> Brief: Pick out every line of the entries below where "split" occurs, and copy those lines.
(Beginning of Source material)
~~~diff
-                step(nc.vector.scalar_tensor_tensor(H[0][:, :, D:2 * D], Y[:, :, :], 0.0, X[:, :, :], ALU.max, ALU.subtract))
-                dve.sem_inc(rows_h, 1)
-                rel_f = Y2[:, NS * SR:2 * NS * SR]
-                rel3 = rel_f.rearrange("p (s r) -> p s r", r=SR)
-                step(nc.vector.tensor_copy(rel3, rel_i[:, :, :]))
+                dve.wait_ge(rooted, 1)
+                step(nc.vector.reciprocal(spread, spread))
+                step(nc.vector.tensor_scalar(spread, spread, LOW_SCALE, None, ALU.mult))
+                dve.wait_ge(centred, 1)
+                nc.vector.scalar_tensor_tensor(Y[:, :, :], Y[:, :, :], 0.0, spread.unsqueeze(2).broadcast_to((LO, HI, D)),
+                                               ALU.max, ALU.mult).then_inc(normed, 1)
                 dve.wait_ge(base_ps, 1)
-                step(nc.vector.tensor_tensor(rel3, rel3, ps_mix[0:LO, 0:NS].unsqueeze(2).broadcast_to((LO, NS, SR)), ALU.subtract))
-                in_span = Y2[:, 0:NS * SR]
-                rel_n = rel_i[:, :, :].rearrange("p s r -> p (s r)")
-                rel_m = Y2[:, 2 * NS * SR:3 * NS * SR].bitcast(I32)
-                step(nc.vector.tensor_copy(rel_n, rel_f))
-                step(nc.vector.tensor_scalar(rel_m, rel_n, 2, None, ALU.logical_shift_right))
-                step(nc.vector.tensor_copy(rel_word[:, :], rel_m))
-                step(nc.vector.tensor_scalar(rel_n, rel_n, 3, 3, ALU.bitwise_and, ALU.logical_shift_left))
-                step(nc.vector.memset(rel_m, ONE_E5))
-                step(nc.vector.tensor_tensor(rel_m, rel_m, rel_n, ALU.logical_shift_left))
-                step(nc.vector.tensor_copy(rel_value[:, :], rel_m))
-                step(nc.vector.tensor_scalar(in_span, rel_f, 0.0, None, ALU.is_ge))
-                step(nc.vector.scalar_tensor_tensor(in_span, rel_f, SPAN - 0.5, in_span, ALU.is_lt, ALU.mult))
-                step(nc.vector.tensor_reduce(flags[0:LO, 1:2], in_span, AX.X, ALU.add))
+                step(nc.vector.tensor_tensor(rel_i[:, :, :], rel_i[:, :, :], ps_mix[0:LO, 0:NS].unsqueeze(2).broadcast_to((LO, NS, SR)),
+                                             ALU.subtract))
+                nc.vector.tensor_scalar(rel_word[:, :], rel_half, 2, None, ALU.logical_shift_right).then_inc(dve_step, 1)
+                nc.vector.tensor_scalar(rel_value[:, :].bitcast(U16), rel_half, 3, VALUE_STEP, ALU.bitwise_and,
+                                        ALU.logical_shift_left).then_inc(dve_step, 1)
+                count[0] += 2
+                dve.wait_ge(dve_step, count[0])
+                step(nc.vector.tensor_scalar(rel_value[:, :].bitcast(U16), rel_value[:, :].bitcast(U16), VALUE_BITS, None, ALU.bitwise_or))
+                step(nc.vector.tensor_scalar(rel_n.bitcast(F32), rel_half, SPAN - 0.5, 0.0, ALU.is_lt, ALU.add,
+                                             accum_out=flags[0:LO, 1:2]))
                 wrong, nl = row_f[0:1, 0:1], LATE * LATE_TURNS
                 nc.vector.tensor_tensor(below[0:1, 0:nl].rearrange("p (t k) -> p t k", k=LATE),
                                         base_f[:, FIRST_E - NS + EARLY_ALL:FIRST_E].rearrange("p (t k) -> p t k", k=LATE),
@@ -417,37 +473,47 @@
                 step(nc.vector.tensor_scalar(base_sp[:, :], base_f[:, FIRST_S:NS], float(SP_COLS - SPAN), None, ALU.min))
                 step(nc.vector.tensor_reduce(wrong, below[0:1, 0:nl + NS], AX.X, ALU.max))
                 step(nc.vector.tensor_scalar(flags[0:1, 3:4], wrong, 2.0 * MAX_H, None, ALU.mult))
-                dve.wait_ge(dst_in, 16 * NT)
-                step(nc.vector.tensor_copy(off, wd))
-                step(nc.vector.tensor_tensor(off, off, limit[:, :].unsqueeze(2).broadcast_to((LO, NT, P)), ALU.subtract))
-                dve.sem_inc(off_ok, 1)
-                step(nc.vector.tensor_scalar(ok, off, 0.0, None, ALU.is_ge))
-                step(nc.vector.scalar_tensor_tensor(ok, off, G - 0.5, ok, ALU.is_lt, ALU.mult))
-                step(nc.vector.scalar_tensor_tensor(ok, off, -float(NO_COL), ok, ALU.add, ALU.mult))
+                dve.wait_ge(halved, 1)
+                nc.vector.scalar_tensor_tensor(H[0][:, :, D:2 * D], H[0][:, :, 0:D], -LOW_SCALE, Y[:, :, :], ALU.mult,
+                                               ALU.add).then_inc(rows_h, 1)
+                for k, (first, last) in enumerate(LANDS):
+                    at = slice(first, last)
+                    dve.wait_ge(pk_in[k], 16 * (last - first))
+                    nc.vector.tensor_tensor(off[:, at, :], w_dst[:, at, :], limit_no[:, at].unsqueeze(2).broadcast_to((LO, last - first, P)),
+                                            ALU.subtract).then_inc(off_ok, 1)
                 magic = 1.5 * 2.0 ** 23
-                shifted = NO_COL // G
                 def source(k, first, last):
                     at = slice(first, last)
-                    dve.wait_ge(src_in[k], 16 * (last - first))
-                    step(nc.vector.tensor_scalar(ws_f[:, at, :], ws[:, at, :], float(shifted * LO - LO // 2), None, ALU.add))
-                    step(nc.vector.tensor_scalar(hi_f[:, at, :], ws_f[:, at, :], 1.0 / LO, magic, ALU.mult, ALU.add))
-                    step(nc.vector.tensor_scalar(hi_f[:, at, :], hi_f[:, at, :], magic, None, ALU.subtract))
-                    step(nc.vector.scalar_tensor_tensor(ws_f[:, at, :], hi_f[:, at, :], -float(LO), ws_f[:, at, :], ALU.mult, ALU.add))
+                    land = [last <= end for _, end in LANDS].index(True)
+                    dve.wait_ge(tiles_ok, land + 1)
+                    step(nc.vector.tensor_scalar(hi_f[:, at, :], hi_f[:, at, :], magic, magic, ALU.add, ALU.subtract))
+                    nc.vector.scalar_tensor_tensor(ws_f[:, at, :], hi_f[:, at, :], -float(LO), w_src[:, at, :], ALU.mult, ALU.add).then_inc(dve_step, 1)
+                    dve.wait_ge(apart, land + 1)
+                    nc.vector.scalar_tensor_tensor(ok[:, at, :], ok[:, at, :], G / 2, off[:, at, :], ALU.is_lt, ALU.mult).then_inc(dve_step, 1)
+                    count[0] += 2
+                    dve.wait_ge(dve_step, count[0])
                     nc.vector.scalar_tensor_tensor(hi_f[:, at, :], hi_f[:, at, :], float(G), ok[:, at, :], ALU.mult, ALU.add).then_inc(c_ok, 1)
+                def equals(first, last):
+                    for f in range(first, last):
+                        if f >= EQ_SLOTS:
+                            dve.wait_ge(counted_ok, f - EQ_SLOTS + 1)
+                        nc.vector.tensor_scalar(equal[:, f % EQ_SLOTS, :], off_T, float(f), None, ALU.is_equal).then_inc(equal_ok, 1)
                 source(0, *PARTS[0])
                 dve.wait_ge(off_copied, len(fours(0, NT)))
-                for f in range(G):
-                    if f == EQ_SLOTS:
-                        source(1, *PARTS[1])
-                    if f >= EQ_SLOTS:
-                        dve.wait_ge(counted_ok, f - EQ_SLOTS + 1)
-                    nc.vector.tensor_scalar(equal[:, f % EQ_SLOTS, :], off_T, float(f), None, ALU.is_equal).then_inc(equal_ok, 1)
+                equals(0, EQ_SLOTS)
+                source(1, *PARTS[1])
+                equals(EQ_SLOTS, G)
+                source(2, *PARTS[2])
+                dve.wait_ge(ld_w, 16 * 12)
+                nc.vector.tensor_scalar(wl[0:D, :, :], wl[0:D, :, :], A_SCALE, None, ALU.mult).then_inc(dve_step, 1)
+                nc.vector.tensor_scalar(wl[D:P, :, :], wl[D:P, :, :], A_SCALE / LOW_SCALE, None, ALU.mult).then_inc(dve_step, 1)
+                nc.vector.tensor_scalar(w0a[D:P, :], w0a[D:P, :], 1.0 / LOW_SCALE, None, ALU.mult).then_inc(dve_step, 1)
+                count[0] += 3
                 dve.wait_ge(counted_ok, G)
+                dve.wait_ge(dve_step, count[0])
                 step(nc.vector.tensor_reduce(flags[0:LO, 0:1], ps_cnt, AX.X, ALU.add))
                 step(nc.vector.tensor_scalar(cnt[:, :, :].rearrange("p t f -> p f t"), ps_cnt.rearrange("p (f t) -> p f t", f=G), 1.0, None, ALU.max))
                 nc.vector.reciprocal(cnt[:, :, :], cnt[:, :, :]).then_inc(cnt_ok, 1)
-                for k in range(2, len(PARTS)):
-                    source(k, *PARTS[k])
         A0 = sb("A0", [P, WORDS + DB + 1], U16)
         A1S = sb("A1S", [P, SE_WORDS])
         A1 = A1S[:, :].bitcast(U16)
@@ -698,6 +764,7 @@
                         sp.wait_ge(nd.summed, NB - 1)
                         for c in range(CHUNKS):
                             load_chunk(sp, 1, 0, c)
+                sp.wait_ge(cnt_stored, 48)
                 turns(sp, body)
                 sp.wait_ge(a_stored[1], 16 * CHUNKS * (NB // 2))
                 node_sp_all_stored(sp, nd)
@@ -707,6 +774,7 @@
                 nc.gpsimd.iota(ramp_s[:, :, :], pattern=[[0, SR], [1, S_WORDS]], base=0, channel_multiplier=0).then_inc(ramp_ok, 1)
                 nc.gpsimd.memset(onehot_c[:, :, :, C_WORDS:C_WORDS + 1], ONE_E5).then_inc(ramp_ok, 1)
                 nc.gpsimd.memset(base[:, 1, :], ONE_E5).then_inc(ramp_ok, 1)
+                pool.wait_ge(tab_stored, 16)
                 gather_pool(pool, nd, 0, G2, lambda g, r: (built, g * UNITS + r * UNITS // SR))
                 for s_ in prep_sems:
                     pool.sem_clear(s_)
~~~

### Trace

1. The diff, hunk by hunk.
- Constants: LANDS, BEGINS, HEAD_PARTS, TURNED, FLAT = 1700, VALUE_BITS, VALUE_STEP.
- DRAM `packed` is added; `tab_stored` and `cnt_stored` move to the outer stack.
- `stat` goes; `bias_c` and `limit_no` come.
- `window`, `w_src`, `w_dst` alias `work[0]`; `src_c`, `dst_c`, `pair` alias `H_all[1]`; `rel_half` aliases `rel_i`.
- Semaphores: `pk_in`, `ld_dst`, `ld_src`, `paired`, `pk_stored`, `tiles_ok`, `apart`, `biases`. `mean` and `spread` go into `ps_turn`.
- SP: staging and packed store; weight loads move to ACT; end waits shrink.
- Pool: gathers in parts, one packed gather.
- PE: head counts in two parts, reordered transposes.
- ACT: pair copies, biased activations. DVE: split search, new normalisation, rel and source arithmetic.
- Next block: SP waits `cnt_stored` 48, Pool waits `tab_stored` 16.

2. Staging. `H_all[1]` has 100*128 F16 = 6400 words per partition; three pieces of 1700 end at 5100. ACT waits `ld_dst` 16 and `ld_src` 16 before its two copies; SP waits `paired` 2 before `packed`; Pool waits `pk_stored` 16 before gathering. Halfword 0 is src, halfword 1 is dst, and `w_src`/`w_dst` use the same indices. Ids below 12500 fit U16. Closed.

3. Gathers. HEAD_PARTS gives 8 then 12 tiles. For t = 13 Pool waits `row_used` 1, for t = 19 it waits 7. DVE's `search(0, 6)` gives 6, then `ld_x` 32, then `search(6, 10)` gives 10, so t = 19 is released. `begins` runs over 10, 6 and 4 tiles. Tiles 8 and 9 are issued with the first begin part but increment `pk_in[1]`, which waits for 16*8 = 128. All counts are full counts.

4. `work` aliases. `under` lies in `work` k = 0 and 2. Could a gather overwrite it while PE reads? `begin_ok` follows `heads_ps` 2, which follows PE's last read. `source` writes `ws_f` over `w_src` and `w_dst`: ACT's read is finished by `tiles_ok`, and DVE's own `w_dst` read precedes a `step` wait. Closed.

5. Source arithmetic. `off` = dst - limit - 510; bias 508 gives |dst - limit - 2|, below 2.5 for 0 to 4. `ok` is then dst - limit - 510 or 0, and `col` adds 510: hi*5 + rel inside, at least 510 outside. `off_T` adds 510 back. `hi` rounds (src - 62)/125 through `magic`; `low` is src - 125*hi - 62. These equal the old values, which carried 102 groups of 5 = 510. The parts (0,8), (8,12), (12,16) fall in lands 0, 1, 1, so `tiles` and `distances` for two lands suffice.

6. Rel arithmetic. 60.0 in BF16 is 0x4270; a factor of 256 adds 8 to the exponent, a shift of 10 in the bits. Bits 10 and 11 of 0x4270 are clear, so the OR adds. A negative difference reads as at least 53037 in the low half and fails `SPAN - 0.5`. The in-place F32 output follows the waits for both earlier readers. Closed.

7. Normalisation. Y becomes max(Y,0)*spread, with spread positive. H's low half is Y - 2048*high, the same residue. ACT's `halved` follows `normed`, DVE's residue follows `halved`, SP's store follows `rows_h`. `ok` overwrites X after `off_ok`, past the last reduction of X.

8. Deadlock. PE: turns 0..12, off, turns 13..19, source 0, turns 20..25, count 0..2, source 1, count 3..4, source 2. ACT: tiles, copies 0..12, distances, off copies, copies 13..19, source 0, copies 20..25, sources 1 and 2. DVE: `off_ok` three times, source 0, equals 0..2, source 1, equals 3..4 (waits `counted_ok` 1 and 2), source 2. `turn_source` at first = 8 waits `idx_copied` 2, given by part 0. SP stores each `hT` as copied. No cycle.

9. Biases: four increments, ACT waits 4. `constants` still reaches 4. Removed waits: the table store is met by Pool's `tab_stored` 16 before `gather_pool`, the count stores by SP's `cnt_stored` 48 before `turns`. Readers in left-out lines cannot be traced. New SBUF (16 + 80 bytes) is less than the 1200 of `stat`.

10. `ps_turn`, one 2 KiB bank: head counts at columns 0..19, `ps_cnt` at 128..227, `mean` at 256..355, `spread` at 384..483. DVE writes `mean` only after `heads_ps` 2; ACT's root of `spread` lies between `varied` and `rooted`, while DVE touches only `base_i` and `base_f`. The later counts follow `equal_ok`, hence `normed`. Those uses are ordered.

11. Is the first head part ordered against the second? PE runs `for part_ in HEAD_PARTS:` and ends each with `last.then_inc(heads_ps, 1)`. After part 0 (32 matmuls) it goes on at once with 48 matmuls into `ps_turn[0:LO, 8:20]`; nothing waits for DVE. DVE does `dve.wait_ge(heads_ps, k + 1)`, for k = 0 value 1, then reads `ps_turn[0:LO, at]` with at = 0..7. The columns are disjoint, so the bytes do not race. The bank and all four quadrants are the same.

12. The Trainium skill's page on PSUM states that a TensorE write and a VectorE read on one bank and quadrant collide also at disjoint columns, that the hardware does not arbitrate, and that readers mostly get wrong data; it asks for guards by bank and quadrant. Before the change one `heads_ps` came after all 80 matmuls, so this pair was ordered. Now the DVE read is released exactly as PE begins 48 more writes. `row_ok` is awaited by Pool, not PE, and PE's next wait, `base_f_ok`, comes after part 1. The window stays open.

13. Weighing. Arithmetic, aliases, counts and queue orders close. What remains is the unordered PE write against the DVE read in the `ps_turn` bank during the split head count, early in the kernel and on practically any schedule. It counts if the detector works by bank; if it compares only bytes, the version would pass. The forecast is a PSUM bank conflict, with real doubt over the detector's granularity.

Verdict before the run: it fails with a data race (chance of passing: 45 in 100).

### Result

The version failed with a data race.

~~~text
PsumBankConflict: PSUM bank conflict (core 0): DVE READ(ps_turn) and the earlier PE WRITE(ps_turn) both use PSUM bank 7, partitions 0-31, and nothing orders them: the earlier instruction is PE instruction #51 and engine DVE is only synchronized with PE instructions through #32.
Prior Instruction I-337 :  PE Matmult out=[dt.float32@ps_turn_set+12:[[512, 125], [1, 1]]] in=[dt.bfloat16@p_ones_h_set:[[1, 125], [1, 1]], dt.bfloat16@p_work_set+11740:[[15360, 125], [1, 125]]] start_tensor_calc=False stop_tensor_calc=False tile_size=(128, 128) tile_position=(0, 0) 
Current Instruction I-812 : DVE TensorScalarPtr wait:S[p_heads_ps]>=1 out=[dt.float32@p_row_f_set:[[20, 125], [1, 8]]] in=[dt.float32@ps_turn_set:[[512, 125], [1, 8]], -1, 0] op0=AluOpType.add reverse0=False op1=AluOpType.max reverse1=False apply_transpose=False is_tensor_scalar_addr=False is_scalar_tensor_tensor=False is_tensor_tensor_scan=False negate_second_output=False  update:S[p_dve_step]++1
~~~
(End of Source material)
> Solved exercise:
- ACT: pair copies, biased activations. DVE: split search, new normalisation, rel and source arithmetic.
13. Weighing. Arithmetic, aliases, counts and queue orders close. What remains is the unordered PE write against the DVE read in the `ps_turn` bank during the split head count, early in the kernel and on practically any schedule. It counts if the detector works by bank; if it compares only bytes, the version would pass. The forecast is a PSUM bank conflict, with real doubt over the detector's granularity.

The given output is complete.